As the name of this month's seminar reveals, "Not Your Mother's Genes: How Maternal and Developmental Plasticity Shift Climate Change Responses in the Eelgrass Sea Hare," Tanner has chosen a very specialized area to study. The Phyllaplysia Taylori, or Eelgrass Sea Hare, is an excellent subject to study in relation to climate change. Tanner tells us more about this important creature.

"Phyllaplysia taylori, or the eelgrass sea hare, is an important grazer in the eelgrass ecosystem that is so prevalent in San Francisco Bay. Since eelgrass is really important for biological, oceanographic, and human processes, it is a natural focus when we are considering future climatic scenarios. I came to this sea hare chiefly because I have a love of all things sea slugs and nudibranchs. They are brilliantly colored, have amazing defenses, and are just plain cool by my standards. It was important for me to find a sea slug playing a large role in an ecosystem that would be impacted by climate change so I could bridge my two fields of physiology and ecology to answer some questions about how the ecosystem would be impacted by future changes. As I progressed in my work, it became clear that this sea hare is a great way to study climate change because it is tough enough to withstand some pretty extreme environmental conditions. Pushing these animals to their limits can tell us a lot about what the future holds for the ecosystem they play such a large role in. Coupled with observations of their current role, we can paint a pretty complete picture of where we are on the spectrum within their limits and inform future climatic predictions for the eelgrass ecosystem."

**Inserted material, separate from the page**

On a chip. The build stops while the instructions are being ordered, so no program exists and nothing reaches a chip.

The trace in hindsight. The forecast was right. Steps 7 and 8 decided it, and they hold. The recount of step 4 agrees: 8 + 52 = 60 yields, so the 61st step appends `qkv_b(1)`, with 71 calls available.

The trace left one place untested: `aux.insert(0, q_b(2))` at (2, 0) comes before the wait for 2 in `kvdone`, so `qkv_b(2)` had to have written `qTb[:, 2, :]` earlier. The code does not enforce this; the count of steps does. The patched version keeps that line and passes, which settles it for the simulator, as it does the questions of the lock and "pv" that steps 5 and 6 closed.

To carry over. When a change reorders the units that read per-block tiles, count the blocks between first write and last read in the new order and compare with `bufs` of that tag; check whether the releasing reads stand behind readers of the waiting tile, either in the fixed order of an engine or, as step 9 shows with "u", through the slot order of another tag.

As Tanner expresses above, field work is a large part of her job, and it is also her favorite. Although getting up at 3:30 am, "to put on an already-wet wetsuit to crawl through three feet of mud in the dark looking for tiny sea slugs," might be a lot of work and something to complain about, she emphasizes that getting to travel all over the world observing animals in their natural habitats, collecting data, and bringing samples home, is well worth it. She encourages those who wish to follow in her footsteps to keep exploring different kinds of research just as she explores with field work. She has never said no to a research opportunity, she accentuates how it has greatly impacted her own work, and she urges others to do the same. Tanner also recommends getting involved with other people who appreciate and have similar interests. She drives home that "Staying excited about what you do is key to accomplishing your goals."